Given records
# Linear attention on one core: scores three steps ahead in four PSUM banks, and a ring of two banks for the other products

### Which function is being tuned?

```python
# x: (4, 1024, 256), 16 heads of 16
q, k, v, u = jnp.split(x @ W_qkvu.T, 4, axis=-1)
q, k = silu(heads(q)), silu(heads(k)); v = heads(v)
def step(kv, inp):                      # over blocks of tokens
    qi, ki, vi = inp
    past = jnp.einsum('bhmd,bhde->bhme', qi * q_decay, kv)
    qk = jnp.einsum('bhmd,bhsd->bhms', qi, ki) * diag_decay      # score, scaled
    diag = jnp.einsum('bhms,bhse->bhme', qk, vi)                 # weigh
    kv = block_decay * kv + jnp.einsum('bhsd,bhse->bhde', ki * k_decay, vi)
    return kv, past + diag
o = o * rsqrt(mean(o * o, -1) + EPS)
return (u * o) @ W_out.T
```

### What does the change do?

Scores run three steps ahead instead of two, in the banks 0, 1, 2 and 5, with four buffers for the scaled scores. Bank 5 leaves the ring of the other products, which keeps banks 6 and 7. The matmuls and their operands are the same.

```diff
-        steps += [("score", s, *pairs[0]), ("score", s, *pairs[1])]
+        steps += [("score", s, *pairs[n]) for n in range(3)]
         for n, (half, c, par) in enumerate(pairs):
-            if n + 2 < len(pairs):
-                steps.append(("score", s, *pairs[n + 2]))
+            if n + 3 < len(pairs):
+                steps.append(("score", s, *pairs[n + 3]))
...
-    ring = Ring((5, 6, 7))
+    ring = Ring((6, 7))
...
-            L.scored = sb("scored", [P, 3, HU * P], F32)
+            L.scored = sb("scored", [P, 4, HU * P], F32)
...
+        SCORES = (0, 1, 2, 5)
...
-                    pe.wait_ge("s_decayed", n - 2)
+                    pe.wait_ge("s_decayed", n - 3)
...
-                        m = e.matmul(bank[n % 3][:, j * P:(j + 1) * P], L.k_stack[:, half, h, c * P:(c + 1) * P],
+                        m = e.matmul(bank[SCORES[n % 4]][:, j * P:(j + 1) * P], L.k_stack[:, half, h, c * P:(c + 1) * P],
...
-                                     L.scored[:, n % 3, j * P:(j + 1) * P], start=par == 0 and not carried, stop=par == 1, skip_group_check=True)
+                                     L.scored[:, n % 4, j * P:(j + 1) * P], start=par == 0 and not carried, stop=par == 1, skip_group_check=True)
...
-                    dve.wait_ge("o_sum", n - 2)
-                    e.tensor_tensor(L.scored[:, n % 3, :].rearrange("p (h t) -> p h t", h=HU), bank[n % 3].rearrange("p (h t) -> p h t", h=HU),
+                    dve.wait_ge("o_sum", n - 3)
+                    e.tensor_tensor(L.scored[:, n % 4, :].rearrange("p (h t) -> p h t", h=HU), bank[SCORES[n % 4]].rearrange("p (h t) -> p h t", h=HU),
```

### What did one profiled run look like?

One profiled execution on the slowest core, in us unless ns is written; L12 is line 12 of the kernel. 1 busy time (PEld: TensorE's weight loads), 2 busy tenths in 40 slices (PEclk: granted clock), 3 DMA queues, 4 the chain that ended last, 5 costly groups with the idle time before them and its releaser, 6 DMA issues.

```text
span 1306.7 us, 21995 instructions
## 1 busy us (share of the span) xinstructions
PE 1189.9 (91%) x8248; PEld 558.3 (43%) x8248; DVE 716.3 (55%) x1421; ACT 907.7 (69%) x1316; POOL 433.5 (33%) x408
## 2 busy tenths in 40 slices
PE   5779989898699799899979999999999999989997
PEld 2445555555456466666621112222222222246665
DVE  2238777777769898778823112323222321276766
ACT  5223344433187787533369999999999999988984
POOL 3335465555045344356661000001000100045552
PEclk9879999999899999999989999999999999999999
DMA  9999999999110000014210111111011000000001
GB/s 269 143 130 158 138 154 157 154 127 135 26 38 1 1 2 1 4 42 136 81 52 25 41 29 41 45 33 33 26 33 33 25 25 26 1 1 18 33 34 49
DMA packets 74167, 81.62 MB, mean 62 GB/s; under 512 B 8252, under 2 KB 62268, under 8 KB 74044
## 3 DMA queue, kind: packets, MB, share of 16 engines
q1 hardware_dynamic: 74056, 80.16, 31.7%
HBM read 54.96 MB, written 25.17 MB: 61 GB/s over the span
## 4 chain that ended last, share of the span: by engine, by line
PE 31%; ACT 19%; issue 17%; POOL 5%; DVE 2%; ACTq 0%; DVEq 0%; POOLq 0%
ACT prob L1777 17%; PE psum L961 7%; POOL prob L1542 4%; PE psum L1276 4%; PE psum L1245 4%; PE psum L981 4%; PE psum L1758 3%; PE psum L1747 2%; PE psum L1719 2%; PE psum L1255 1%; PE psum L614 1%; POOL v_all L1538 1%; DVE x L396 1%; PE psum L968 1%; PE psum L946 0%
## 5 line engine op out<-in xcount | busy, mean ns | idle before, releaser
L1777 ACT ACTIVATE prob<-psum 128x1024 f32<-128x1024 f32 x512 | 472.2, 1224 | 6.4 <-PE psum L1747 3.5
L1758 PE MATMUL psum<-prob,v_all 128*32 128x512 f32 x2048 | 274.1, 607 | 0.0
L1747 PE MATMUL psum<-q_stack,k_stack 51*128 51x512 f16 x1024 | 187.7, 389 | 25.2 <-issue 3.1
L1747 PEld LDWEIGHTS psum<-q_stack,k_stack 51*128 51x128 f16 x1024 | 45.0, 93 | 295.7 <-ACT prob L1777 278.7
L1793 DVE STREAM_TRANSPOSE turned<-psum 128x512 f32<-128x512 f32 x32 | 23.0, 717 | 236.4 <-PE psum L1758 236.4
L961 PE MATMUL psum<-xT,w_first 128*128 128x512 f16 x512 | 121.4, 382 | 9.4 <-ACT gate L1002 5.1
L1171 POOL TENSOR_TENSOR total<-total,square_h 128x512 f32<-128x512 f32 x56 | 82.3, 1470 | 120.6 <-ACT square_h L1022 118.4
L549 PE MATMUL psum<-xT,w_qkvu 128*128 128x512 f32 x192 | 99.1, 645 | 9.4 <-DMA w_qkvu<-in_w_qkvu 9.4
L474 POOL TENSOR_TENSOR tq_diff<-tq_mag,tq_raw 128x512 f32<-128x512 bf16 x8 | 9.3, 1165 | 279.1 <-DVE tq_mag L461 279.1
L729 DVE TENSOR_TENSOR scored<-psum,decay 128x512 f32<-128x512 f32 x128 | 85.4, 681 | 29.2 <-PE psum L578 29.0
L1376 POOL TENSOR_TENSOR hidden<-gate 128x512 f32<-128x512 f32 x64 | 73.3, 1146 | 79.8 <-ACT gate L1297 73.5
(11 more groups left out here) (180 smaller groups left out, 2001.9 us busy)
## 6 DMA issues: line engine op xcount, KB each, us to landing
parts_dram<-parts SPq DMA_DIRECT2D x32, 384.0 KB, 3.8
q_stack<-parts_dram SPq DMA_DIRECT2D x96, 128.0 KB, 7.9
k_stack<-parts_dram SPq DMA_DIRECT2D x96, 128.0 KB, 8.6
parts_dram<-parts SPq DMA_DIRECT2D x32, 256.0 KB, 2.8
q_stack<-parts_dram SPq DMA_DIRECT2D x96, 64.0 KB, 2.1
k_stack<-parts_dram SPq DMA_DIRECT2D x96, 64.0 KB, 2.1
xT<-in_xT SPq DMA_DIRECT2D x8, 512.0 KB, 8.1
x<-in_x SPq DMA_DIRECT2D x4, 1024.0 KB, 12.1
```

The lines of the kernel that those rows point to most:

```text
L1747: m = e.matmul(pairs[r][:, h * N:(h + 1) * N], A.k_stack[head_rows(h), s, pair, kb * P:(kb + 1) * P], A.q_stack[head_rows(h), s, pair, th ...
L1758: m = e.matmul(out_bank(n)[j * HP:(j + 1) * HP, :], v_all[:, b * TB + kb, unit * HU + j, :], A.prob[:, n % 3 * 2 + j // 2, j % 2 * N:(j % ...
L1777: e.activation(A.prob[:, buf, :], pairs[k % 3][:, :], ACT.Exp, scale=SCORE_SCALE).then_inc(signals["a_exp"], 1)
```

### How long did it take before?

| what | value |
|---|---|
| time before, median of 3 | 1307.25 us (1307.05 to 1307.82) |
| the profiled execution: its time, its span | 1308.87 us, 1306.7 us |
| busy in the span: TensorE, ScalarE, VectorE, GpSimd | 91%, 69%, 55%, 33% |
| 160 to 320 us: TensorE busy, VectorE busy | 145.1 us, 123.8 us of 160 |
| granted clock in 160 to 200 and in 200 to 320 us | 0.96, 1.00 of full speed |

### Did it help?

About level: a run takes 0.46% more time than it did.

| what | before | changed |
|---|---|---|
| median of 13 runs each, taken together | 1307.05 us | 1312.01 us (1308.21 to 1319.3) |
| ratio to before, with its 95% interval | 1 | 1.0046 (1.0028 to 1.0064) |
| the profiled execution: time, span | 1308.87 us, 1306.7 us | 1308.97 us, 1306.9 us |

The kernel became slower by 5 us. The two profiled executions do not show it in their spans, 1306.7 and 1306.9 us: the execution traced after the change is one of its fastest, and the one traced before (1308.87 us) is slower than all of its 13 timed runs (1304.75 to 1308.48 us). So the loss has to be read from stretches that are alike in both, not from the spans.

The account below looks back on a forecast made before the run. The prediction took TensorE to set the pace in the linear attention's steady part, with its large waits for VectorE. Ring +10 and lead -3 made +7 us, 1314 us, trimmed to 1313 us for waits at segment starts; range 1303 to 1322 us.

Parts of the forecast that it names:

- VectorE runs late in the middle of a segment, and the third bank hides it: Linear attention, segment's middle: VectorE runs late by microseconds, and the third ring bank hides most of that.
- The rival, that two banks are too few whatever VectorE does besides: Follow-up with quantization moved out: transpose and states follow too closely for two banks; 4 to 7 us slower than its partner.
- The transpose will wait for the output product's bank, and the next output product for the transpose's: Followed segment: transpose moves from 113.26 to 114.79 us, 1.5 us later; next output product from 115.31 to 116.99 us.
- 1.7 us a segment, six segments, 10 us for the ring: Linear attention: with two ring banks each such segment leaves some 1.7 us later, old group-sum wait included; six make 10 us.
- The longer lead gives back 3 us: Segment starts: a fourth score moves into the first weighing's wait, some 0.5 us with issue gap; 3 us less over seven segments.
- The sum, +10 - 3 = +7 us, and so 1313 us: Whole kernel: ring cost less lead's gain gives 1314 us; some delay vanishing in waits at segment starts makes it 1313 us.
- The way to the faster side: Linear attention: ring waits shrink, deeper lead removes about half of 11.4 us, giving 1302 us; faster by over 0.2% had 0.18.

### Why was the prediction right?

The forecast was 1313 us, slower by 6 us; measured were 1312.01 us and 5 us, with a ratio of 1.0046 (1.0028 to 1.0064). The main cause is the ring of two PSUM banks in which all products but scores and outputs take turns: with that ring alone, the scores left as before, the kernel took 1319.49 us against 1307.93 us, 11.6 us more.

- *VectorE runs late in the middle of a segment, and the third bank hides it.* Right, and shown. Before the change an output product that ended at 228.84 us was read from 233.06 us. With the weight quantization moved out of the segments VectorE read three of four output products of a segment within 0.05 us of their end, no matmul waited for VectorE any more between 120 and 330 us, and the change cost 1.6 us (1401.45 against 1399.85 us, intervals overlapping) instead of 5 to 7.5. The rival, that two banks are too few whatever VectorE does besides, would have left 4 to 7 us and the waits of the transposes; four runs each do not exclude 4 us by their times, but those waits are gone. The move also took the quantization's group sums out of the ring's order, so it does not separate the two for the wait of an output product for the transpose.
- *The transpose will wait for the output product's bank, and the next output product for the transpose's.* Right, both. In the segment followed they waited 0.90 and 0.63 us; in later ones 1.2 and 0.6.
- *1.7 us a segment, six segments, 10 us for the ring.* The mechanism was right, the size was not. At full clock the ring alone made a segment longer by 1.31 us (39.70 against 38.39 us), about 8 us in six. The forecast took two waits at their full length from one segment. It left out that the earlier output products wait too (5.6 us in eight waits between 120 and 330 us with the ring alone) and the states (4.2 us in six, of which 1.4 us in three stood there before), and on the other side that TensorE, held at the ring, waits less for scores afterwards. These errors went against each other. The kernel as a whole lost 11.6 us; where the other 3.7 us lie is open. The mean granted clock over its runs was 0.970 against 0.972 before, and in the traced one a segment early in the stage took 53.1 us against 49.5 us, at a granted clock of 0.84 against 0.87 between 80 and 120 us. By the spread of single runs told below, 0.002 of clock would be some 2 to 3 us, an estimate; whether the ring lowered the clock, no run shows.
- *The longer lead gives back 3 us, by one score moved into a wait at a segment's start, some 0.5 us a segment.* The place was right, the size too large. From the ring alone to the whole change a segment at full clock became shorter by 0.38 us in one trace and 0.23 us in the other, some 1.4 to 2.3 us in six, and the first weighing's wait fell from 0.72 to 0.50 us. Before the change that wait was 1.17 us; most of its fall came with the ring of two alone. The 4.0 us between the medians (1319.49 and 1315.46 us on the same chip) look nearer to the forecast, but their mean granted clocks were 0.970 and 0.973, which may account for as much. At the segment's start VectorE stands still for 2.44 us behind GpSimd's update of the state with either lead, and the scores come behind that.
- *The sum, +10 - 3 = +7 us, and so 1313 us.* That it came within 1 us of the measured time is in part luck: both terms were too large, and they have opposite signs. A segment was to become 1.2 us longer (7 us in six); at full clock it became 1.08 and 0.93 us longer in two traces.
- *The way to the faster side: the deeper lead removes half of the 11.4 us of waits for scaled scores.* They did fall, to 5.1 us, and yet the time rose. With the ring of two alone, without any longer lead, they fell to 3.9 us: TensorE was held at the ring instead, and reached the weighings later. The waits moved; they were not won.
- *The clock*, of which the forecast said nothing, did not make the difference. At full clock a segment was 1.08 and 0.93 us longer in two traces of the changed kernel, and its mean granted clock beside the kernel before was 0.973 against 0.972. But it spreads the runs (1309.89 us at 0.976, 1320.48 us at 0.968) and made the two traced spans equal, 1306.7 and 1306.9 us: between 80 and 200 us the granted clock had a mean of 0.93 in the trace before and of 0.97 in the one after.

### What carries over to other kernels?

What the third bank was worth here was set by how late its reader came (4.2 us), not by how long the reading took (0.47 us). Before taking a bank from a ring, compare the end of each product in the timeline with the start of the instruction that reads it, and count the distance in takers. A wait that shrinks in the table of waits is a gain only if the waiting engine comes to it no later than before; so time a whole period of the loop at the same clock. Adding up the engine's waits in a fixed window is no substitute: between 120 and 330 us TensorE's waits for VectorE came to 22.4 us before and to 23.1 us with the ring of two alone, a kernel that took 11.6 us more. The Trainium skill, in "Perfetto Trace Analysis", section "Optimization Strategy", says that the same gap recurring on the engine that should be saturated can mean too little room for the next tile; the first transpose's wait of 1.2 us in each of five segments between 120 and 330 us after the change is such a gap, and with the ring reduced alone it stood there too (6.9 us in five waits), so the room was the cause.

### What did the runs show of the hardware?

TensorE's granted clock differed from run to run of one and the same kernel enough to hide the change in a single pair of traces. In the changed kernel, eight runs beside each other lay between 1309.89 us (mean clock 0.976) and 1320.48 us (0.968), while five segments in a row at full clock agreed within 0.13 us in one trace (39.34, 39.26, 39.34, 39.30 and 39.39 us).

What the task requires
In the listing above, locate the line containing "Parts of the" and the line containing "- The transpose", then transcribe both and every line between them verbatim.

Solution to the exercise
Parts of the forecast that it names:

- VectorE runs late in the middle of a segment, and the third bank hides it: Linear attention, segment's middle: VectorE runs late by microseconds, and the third ring bank hides most of that.
- The rival, that two banks are too few whatever VectorE does besides: Follow-up with quantization moved out: transpose and states follow too closely for two banks; 4 to 7 us slower than its partner.
- The transpose will wait for the output product's bank, and the next output product for the transpose's: Followed segment: transpose moves from 113.26 to 114.79 us, 1.5 us later; next output product from 115.31 to 116.99 us.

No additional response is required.